To evaluate the effectiveness of GenRM, researchers from DeepMind applied it to multiple reasoning tasks, including last-letter connection, word sorting, and word math problems. They compared GenRM with standard methods, including discriminative reward models, "LLM as a referee," and "consistency" methods, where the model generates multiple answers and selects the most common one as the final response.


In all tasks, GenRM with CoT consistently outperformed other methods by several percentage points, including discriminative reward models trained specifically for the tasks. In the GSM8K mathematical reasoning benchmark, a Gemma-9B model trained with GenRM solved 92.8% of the problems, surpassing the performance of GPT-4 and Gemini 1.5 Pro.





"By unifying solution generation and validation, as GenRM does by training validators to predict the next token, validation performance consistently improved across all tasks," the researchers wrote. "This improvement was observed in both direct and CoT-based generative validators, indicating that teaching validators to mimic correct solutions is often helpful."


The experiments also showed that GenRM's performance improves with larger datasets and model capacity. Additionally, allowing GenRM to sample more responses further enhances its performance, providing LLM developers with more flexibility in balancing accuracy and computational costs.

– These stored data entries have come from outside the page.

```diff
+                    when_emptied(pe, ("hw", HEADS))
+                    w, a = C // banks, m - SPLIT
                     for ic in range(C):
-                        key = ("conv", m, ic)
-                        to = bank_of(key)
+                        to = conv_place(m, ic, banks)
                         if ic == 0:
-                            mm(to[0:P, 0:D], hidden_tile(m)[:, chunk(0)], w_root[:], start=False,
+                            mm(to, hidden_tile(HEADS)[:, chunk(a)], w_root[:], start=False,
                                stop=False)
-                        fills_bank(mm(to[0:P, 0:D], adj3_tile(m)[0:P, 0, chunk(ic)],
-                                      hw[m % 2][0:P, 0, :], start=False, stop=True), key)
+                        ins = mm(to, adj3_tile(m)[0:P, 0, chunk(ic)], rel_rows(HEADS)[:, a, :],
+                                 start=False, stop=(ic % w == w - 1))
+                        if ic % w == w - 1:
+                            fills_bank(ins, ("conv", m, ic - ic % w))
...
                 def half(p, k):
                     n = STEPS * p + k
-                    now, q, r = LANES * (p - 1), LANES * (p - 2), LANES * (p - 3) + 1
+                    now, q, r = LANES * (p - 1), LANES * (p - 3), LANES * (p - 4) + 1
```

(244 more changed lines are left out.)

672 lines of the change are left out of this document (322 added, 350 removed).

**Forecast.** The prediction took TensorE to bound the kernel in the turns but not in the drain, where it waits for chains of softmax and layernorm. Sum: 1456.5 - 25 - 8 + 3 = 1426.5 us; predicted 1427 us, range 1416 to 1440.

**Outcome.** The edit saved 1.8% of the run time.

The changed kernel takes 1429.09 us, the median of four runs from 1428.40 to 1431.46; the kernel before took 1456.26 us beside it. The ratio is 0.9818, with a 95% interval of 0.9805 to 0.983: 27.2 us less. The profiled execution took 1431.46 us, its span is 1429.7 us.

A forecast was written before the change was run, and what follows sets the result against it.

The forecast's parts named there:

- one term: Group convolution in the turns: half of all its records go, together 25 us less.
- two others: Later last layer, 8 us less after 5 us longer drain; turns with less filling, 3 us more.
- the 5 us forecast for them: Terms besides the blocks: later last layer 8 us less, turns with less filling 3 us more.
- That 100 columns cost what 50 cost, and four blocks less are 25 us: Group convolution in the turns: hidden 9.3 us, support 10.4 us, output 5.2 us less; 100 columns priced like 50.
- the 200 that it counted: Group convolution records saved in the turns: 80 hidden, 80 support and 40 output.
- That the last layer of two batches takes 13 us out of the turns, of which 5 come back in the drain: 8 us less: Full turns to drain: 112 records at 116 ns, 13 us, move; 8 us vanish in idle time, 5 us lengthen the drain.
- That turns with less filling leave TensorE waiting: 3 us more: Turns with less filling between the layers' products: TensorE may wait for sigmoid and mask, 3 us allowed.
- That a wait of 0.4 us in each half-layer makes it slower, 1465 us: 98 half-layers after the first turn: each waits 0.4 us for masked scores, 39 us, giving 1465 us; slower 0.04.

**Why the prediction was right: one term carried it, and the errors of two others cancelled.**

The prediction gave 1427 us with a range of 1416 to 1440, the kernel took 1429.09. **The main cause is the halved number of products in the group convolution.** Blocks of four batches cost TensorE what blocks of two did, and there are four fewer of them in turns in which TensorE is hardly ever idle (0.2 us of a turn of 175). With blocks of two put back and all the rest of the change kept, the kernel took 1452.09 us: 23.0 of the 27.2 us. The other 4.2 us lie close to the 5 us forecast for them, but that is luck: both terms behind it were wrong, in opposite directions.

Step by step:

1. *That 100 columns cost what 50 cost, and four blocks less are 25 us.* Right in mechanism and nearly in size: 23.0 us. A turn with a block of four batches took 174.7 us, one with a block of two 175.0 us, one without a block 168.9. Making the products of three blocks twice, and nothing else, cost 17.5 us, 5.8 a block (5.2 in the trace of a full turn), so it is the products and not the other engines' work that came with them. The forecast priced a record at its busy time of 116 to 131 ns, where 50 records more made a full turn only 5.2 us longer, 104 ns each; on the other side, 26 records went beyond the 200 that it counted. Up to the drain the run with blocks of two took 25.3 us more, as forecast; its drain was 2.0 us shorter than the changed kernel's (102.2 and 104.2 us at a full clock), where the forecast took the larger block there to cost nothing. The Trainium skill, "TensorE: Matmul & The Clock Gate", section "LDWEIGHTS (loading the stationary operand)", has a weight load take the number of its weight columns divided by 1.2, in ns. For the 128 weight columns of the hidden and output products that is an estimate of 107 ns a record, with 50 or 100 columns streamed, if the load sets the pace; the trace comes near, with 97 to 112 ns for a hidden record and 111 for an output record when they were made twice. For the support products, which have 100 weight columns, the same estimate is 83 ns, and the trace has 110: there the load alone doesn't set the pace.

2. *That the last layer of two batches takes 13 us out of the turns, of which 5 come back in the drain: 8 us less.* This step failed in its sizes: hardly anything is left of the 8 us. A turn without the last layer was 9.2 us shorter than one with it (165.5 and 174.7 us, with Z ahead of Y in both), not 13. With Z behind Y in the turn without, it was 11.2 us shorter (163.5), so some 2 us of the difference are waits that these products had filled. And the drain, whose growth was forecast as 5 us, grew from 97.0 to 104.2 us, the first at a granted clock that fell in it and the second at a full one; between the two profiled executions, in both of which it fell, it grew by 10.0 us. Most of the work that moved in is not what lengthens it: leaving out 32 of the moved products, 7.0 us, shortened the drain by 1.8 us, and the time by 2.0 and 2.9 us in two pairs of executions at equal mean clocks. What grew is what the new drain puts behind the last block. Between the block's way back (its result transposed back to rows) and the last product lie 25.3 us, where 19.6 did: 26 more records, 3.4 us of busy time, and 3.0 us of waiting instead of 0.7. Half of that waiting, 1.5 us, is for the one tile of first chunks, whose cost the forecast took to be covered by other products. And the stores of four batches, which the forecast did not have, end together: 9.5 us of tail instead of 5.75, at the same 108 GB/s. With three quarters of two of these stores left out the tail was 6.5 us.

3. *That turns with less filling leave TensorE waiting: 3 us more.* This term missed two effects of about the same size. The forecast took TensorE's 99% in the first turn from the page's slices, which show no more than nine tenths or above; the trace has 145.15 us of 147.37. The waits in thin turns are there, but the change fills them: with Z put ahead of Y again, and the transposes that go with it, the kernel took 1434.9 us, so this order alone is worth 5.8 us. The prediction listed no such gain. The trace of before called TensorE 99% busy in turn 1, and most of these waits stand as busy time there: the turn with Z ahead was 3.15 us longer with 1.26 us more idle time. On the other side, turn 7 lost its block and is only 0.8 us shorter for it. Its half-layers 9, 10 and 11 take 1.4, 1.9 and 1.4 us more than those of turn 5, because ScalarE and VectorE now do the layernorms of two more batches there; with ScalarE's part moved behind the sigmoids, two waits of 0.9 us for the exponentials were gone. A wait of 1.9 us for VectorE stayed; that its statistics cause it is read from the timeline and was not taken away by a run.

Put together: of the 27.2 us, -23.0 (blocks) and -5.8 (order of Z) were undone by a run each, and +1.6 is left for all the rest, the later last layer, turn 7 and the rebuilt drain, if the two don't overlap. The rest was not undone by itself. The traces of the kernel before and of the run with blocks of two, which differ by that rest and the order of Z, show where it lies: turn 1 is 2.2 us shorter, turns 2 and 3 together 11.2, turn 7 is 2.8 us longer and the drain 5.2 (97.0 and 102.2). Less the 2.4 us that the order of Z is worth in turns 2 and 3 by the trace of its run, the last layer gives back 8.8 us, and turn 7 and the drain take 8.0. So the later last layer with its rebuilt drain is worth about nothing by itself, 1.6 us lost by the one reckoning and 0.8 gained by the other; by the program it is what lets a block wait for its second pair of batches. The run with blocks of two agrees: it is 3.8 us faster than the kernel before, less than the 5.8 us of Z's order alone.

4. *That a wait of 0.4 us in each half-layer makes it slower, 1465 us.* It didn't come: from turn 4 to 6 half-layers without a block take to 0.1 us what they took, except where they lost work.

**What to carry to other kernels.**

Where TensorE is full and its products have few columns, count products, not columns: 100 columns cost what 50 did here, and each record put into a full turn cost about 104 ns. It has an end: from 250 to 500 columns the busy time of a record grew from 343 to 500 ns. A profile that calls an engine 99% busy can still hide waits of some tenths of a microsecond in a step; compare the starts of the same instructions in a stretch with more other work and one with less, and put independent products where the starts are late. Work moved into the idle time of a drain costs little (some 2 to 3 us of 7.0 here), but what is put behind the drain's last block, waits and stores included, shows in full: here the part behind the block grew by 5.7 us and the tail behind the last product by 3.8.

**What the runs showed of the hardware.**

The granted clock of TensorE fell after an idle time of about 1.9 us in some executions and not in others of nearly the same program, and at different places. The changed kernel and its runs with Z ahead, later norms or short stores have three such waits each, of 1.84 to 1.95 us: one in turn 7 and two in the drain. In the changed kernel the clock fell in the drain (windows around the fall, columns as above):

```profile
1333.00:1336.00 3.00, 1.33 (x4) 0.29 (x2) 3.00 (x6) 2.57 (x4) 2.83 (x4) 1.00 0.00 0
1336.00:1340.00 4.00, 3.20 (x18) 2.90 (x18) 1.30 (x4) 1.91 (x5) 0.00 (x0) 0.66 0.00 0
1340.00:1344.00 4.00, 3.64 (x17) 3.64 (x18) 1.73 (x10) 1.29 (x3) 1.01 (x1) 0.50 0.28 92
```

"GenRM (trained by jointly generating and validating) can still outperform traditional validators using the same data, and the training of GenRM is just standard fine-tuning," said Agarwal. "However, to fully leverage the capabilities of GenRM, we need critical/validation reasoning that explains the reward labels. For high-quality data, this can be done by humans, but a more scalable option is to use synthetic reasoning generated by LLMs."


Possible future directions for GenRM include expanding synthetic validation reasoning on open-ended generation tasks, integrating GenRM into reinforcement learning pipelines, and leveraging advanced LLM capabilities such as few-shot learning, retrieval-augmented generation, ReAct, and code generation and execution to enhance validation.